Further, Shankman learned that Freeman himself seems to have known that his emphasis on the importance of the taupou system was incorrect. A great deal of historical evidence indicates that ceremonial virginity was waning by the time Freeman studied Samoa, a point Shankman made in a 1996 article in American Anthropologist.

Freeman responded with a “rejoinder,” titled “All Made of Fantasy.” In that response, Freeman dismissed Shankman’s sources and suggested that Shankman simply did not understand Samoa or the taupou, which Freeman maintained were of central importance into the mid-20th century.

However, in Freeman’s archives, opened after his death, Shankman read Freeman’s graduate-school thesis. In it, Freeman concluded that, by the 1940s, the taupou system was “virtually defunct.” This directly contradicted his published work.

The fallout

Mead’s work is not beyond criticism, and Shankman notes instances in which her language in “Coming of Age in Samoa” was less precise and more sweeping than a scholarly tract should be.

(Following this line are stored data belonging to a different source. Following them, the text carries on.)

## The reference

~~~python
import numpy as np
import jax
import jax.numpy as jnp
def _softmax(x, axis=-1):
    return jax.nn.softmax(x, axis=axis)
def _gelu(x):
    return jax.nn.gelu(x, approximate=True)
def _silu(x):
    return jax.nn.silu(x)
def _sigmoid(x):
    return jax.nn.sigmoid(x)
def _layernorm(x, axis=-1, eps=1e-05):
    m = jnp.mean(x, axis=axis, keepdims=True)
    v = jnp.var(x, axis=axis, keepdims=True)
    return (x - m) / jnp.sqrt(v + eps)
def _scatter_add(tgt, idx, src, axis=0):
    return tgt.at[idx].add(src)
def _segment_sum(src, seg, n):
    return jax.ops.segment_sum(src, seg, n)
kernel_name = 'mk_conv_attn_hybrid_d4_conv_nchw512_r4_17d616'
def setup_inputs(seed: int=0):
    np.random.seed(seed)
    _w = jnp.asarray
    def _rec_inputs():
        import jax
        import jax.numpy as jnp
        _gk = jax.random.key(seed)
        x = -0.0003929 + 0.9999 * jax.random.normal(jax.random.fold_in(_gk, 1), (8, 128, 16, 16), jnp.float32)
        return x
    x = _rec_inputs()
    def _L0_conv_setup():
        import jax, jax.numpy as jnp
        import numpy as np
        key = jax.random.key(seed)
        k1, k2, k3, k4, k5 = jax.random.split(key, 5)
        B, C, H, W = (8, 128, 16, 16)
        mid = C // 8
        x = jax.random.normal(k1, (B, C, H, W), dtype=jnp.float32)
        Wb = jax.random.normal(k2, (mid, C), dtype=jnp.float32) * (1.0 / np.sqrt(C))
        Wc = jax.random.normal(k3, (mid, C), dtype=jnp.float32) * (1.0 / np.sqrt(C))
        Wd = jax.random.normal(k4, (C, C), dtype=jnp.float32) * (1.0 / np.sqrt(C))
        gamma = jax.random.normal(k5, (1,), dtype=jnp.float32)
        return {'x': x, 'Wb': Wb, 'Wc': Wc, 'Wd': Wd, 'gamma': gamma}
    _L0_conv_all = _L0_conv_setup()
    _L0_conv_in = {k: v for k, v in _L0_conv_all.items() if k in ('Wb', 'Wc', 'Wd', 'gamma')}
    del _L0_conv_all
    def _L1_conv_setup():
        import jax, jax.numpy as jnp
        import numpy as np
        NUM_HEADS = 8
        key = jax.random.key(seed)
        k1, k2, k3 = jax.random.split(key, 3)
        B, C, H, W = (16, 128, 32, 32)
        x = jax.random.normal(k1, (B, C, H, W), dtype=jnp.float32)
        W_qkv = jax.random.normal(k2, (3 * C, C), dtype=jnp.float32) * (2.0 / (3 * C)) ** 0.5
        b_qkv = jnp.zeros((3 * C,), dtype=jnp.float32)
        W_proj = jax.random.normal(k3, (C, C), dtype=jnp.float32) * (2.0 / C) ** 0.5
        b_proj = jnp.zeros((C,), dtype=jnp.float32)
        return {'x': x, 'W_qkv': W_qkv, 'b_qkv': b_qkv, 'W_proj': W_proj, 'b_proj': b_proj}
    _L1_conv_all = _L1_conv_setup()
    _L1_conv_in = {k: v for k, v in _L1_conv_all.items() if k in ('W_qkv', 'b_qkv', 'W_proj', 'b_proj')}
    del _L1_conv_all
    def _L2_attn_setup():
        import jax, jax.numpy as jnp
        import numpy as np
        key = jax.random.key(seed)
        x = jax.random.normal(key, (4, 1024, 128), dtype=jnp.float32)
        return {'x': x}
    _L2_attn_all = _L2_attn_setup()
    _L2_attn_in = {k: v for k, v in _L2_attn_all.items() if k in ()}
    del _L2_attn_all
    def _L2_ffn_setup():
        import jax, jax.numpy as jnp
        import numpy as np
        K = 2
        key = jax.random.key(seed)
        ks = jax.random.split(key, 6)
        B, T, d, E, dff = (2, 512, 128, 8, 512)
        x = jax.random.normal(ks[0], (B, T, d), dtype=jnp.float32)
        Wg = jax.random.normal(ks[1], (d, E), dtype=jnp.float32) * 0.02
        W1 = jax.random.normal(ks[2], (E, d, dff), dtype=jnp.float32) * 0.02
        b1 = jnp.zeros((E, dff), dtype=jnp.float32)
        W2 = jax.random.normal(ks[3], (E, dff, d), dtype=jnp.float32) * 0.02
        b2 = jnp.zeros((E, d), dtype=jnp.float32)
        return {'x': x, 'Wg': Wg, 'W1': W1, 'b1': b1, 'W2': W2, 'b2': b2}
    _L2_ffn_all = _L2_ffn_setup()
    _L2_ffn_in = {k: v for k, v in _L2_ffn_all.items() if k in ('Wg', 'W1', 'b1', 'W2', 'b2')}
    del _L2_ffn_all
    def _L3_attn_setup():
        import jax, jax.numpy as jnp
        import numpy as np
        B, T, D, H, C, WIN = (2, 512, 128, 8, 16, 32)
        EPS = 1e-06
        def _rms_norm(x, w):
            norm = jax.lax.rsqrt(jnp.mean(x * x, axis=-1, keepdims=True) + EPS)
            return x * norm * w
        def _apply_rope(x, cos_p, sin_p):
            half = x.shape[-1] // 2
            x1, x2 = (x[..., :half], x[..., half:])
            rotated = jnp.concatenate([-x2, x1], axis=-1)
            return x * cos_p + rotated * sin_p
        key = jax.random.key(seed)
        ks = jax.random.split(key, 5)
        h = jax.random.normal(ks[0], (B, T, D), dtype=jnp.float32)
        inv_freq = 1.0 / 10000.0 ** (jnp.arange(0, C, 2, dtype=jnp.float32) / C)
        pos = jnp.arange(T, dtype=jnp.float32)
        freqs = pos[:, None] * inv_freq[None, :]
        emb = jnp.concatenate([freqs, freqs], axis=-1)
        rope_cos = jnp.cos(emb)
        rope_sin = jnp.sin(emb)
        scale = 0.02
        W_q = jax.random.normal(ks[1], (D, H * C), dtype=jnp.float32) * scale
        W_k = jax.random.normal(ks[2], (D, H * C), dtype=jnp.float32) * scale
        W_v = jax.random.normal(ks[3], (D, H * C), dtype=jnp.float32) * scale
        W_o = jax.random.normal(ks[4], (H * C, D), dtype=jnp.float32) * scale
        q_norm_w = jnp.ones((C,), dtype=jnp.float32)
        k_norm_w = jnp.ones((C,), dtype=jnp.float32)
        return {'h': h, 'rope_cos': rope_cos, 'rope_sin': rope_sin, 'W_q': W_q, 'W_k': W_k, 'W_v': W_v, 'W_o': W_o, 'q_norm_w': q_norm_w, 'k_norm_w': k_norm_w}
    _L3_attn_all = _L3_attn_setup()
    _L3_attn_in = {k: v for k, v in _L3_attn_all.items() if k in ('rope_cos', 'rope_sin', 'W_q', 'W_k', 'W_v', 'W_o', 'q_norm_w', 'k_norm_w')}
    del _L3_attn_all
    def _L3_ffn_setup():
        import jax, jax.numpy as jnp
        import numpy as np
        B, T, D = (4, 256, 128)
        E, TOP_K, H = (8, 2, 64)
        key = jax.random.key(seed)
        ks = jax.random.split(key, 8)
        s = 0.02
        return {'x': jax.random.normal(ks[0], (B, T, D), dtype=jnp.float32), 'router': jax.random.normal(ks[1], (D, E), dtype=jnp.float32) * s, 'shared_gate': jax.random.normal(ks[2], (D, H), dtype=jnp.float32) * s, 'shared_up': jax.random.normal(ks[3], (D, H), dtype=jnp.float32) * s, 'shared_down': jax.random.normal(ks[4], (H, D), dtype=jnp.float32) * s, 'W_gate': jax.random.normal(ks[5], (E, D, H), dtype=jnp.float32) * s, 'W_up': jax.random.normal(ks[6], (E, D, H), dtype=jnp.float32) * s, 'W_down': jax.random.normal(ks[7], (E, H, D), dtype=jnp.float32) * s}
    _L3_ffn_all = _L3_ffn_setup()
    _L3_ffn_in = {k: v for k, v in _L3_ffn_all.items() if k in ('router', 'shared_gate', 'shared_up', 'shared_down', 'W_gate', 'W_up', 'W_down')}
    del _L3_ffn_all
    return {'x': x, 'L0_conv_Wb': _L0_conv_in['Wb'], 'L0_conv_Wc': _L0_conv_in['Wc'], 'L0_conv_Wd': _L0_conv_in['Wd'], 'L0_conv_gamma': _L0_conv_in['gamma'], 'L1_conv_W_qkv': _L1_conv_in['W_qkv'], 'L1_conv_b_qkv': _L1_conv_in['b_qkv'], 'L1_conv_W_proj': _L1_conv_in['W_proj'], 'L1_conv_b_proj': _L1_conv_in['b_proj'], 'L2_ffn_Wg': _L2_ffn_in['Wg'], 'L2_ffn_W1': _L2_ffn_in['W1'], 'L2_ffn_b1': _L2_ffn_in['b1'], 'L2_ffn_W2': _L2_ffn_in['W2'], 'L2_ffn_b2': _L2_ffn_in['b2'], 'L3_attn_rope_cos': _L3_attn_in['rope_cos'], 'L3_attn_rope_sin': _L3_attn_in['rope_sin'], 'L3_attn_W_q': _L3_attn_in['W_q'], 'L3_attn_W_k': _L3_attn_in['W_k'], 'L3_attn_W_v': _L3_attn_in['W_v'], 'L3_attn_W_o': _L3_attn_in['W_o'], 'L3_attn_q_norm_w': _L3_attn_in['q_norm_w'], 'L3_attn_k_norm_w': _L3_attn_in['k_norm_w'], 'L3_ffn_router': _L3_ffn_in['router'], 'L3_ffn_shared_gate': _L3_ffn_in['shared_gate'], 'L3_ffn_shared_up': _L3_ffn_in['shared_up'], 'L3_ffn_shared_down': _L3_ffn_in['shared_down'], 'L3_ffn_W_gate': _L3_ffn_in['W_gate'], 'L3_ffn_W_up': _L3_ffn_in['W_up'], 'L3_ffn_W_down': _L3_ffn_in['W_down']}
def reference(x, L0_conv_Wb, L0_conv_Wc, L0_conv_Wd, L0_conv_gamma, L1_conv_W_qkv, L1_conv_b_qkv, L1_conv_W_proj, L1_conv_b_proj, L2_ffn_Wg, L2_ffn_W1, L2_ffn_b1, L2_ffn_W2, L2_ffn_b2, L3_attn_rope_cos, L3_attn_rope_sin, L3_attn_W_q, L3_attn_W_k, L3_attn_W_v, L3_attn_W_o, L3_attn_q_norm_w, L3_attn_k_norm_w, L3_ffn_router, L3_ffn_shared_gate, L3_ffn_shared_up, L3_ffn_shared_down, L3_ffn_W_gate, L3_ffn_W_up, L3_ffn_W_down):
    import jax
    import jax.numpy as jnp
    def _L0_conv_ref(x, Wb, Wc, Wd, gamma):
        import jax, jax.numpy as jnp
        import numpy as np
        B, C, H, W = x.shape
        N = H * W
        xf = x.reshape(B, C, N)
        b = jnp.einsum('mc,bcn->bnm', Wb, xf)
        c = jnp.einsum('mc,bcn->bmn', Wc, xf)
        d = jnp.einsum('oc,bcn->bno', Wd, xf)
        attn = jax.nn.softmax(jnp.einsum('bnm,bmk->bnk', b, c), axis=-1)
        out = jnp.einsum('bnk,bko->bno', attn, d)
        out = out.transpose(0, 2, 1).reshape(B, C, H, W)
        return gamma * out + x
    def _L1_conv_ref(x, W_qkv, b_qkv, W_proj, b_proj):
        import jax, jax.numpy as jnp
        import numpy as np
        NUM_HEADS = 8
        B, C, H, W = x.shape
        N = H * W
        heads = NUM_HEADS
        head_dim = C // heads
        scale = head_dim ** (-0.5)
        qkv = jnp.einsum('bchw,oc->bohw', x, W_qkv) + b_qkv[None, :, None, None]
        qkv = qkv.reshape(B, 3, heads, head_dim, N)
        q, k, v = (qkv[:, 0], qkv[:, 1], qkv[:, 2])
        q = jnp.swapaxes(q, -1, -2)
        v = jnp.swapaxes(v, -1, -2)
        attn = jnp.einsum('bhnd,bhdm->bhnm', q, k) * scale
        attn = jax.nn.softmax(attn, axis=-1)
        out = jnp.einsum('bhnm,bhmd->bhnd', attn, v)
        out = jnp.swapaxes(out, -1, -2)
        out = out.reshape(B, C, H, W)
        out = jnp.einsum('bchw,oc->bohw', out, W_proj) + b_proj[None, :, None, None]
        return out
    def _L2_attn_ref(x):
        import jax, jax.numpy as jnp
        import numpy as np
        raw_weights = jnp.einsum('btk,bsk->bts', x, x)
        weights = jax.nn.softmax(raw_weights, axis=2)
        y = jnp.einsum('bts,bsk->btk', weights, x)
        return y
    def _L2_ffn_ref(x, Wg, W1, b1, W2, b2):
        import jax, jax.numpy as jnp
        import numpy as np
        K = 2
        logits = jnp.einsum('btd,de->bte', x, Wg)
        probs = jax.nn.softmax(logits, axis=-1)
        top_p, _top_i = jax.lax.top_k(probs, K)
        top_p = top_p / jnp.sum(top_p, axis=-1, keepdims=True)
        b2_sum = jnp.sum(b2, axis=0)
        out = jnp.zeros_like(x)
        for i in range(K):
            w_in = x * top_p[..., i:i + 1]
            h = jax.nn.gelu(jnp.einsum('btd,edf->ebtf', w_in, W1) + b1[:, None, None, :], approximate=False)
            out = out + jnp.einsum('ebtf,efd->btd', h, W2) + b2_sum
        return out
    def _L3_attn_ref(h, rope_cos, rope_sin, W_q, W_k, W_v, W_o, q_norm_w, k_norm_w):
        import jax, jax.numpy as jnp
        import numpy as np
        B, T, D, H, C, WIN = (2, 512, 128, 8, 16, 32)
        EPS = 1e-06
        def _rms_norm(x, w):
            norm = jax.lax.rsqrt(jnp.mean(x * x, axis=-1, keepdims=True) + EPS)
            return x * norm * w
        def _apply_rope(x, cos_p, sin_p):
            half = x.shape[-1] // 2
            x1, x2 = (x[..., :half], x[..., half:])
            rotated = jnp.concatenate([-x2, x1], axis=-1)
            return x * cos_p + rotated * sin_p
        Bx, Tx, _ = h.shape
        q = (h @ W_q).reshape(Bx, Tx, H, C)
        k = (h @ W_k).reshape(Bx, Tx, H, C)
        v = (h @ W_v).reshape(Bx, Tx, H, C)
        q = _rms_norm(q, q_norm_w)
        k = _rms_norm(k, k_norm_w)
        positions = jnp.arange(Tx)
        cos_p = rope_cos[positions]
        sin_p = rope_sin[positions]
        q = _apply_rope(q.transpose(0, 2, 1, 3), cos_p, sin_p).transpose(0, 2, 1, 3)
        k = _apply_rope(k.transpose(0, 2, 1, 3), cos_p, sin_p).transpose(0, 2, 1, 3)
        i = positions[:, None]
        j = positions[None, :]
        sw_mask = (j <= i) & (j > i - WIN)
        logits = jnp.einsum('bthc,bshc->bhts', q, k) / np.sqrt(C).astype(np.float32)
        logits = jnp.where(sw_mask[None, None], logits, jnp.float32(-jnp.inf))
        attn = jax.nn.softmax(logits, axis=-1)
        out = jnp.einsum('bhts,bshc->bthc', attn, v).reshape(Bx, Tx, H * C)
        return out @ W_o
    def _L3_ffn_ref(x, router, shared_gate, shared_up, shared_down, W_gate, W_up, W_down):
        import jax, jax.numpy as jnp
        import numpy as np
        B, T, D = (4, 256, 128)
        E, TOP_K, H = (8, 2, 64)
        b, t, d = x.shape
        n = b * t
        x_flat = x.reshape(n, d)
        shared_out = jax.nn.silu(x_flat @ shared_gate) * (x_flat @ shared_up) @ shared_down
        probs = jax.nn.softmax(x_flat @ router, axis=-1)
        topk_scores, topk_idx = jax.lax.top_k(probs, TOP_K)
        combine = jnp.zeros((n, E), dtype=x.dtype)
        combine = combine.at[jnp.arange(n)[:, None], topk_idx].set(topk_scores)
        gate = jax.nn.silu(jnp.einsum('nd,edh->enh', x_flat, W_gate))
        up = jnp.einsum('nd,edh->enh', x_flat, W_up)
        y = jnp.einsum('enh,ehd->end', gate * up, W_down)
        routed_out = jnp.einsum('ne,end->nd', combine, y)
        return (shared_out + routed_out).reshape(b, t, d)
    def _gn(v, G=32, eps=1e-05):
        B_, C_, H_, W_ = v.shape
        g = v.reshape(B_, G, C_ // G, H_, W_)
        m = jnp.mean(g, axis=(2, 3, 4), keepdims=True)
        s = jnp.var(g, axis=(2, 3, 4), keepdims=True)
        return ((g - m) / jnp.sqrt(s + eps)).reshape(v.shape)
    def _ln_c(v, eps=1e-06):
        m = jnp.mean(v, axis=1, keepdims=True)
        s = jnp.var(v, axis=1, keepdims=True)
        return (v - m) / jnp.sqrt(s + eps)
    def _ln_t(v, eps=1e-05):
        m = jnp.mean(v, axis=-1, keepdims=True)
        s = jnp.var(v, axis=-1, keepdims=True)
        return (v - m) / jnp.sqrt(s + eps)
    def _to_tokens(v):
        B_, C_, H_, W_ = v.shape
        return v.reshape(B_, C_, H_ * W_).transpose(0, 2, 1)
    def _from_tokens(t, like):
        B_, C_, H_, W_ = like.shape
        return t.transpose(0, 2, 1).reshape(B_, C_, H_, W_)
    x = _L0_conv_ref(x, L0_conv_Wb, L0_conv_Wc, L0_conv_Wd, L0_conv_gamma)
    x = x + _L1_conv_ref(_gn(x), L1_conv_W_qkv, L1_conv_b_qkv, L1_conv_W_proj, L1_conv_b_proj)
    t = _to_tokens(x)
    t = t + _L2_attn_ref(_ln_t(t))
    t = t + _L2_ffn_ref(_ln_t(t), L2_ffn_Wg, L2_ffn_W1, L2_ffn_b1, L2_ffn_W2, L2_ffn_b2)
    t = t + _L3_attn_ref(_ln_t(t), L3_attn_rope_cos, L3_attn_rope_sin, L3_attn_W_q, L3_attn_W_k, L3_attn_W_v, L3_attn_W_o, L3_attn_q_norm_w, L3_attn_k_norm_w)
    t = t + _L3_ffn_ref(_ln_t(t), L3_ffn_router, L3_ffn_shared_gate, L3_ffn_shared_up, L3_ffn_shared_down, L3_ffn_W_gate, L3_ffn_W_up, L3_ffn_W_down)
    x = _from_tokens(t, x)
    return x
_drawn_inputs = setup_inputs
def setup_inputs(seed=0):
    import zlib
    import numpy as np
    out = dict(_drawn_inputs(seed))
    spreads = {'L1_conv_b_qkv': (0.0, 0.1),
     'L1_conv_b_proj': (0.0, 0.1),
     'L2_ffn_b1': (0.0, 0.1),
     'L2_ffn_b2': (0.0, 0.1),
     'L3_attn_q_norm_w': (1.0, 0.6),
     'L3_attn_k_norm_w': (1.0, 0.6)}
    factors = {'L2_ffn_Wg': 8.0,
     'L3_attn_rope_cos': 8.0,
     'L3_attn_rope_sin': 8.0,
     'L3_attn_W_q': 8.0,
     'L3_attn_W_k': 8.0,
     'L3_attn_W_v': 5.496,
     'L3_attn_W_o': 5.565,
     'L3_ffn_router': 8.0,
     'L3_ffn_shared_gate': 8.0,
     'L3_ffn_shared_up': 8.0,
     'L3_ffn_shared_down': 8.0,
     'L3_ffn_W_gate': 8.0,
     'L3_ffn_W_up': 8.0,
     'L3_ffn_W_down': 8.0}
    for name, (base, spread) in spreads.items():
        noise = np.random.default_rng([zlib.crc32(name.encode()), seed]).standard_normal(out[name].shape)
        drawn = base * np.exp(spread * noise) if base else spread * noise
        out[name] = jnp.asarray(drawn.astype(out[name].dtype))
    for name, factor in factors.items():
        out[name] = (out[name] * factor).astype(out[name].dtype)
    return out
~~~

Margaret Mead featured on a postcard and stamp in the late 1990s.

For instance, Mead suggested that “in almost all cases,” the social norms in Samoa—which she said included the knowledge of sex and the freedom to experiment—guaranteed Samoan girls a “perfect adjustment.”

As Shankman notes, “‘Coming of Age in Samoa’ did include errors of fact and questionable interpretations, as well as overstatements.”

He continues: “Mead could have been a more scientific ethnographer of Samoan adolescence. These were not difficult points to make. However, Freeman used his knowledge not merely to correct the ethnographic record but to damage Mead’s reputation in a deliberate and personal manner.”

“My argument is certainly more sympathetic to Mead than to Freeman,” Shankman writes. “Yet one of the misconceptions about the controversy is that there are only two sides to it.”

“There are other voices, including Samoan voices,” Shankman continues. “There are shades of gray. There are unanswered questions, and there are pieces of the controversy that do not always fit together as they should.”

And though Mead’s work was neither perfect nor beyond criticism, “she contributed much to our knowledge of Samoa and other cultures and gave so much to anthropology and the world at large that she deserves to be remembered for her many contributions.”